## TASK DESCRIPTION
The answer should be one number, the count of lines in the data with "tile".

Collected data:
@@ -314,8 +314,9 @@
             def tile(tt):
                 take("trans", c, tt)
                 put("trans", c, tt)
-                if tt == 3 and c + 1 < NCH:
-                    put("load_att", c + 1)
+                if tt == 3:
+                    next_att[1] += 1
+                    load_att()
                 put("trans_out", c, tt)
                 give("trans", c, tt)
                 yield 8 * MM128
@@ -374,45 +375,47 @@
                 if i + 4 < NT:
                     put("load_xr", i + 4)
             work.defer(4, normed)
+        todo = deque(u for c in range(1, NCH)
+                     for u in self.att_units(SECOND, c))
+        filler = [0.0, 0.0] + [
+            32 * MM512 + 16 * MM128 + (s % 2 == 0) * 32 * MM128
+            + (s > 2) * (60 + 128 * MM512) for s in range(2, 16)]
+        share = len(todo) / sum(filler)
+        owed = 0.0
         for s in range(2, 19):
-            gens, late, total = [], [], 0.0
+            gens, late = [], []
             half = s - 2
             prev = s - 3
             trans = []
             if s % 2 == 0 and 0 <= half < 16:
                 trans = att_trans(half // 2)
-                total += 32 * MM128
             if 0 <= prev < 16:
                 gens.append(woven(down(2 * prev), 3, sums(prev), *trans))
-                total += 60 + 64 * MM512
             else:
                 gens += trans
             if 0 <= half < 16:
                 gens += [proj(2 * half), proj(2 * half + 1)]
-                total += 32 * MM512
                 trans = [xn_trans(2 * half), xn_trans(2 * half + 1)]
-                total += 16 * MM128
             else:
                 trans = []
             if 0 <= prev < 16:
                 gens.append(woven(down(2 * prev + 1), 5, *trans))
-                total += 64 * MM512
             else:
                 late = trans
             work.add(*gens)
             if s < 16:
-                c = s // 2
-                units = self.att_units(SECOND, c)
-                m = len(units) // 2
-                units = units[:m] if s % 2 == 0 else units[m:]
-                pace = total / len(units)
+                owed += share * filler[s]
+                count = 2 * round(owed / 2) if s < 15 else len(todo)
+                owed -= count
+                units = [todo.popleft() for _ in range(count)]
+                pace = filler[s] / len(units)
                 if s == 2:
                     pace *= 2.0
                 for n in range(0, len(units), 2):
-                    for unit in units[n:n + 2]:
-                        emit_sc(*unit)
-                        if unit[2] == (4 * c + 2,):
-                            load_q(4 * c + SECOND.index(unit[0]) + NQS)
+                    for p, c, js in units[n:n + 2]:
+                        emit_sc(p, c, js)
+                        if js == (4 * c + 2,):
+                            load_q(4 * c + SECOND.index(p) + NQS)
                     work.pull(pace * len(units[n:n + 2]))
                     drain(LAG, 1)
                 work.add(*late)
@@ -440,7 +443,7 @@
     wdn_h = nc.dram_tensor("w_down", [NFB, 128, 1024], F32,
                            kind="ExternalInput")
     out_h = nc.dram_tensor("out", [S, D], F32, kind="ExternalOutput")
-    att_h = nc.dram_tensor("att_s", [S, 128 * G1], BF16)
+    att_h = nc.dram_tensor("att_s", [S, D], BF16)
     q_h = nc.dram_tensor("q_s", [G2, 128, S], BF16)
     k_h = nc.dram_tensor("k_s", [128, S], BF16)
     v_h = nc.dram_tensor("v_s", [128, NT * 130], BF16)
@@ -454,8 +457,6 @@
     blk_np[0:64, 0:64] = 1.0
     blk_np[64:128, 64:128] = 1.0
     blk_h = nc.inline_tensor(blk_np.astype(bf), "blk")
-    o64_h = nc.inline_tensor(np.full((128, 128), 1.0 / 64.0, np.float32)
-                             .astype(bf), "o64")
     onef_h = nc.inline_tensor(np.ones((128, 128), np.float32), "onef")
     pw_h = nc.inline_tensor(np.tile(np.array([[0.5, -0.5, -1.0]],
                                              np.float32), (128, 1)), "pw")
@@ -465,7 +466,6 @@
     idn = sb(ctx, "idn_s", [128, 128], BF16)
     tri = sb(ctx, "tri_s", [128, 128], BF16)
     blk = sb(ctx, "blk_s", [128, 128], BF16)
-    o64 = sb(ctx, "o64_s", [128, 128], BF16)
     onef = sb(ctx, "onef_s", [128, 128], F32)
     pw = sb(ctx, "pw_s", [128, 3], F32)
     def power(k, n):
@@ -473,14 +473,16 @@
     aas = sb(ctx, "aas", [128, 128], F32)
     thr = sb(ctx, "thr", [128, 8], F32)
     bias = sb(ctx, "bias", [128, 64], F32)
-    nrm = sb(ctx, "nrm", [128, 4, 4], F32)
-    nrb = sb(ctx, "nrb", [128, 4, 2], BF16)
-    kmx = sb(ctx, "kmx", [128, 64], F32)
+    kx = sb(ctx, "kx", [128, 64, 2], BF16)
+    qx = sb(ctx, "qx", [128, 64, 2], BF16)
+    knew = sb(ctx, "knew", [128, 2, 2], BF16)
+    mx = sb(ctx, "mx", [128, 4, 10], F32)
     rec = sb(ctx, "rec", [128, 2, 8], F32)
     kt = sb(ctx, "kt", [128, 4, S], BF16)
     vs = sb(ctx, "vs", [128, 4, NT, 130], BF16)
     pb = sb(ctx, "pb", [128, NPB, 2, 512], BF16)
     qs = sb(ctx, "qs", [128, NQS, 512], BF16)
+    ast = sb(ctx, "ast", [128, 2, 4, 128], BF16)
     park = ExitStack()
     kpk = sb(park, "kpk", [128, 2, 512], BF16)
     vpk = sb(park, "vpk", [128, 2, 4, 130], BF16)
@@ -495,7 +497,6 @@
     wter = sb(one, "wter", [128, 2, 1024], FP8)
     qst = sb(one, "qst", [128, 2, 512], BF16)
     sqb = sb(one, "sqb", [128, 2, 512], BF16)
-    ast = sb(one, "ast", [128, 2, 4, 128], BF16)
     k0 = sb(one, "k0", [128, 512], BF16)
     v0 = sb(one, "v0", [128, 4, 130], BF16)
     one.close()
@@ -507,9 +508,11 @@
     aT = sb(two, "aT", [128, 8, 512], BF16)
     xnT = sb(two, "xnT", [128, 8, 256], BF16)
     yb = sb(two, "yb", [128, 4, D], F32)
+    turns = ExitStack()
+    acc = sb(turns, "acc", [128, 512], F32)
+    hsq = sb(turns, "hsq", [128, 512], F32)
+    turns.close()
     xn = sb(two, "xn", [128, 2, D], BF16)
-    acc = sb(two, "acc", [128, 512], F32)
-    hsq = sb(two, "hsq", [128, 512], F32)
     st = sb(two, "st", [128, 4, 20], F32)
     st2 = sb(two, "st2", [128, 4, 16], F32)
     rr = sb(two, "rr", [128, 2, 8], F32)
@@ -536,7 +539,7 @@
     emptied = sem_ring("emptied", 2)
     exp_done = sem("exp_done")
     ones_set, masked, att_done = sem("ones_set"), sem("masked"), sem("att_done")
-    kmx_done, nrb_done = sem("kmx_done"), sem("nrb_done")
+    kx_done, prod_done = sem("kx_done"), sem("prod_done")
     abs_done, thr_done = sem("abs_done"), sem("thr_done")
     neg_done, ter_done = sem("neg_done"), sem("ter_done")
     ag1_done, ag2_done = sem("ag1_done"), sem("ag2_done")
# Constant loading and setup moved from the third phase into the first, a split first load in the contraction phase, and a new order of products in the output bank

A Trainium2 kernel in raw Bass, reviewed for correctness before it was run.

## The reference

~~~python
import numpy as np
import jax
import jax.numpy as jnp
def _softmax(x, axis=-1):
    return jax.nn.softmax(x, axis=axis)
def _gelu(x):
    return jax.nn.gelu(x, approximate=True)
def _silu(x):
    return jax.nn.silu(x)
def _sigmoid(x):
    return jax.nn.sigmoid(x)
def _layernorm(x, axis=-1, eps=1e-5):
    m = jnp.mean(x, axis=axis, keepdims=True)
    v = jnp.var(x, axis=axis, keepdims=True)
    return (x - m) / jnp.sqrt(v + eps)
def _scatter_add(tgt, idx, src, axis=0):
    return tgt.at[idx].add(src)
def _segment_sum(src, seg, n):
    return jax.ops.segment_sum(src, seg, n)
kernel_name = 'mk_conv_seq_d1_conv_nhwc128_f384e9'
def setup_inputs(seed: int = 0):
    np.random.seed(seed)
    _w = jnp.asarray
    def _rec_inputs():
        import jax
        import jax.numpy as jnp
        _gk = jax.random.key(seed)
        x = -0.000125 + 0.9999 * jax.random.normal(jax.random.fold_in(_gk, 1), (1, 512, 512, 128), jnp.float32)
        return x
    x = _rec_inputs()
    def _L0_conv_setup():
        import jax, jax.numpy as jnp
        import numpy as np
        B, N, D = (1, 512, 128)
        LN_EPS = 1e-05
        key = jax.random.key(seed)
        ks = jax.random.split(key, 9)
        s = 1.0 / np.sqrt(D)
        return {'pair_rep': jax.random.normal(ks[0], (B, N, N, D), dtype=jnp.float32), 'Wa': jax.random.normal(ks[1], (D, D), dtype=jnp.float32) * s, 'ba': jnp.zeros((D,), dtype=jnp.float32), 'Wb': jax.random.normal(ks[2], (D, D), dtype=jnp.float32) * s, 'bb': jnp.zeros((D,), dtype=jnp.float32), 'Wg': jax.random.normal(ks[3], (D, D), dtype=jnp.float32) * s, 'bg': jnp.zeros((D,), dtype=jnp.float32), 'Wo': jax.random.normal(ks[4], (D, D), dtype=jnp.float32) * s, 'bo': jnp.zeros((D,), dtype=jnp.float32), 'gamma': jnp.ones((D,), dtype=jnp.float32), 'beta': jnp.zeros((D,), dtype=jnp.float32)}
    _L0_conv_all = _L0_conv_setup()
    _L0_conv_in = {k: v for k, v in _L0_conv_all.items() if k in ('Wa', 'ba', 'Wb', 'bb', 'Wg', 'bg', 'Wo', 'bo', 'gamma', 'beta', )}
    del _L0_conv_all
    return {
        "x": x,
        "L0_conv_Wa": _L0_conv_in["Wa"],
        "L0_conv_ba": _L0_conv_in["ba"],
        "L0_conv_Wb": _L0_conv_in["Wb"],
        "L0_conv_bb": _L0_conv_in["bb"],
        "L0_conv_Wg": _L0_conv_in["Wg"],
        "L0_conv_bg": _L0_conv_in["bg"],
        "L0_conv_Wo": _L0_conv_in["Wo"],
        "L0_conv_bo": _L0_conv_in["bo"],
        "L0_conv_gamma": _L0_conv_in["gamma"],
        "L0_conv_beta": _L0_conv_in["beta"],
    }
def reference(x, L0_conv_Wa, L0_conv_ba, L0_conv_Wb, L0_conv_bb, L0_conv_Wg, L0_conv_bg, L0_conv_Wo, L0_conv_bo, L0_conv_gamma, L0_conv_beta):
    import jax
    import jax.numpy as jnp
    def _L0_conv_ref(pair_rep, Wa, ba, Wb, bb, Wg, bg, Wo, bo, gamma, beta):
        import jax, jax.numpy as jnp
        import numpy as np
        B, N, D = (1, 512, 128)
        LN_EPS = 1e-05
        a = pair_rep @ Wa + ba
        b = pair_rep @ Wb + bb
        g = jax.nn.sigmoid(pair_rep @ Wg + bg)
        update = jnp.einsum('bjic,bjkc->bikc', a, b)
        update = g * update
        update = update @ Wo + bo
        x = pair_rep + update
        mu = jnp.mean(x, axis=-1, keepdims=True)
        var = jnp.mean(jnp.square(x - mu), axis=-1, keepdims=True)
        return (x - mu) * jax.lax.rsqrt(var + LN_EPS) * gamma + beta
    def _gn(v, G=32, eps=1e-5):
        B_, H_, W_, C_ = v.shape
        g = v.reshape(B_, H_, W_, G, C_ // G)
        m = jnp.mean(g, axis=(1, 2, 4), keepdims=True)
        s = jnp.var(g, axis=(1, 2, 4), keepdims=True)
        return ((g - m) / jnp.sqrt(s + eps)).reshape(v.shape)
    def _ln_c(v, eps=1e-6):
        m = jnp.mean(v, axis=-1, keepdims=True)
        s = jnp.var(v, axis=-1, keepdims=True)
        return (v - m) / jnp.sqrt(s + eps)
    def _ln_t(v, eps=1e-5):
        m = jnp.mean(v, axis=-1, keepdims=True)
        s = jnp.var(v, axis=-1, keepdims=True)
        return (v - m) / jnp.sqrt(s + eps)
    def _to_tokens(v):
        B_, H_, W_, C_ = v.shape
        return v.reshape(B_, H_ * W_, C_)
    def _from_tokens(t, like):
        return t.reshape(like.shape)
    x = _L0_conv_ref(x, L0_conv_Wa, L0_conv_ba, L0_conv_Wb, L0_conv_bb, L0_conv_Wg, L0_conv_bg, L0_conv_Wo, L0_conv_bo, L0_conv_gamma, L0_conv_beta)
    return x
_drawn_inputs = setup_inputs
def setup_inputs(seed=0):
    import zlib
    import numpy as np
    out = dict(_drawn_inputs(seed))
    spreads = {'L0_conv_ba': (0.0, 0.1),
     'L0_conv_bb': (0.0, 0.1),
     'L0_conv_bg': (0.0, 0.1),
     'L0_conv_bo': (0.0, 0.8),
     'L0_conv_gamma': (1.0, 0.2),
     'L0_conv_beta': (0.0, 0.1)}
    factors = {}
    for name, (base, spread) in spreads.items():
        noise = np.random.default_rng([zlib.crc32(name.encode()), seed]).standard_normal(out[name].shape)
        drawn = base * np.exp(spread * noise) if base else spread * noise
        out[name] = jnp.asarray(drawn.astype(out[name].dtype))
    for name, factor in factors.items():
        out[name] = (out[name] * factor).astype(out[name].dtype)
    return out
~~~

## RESPONSE
2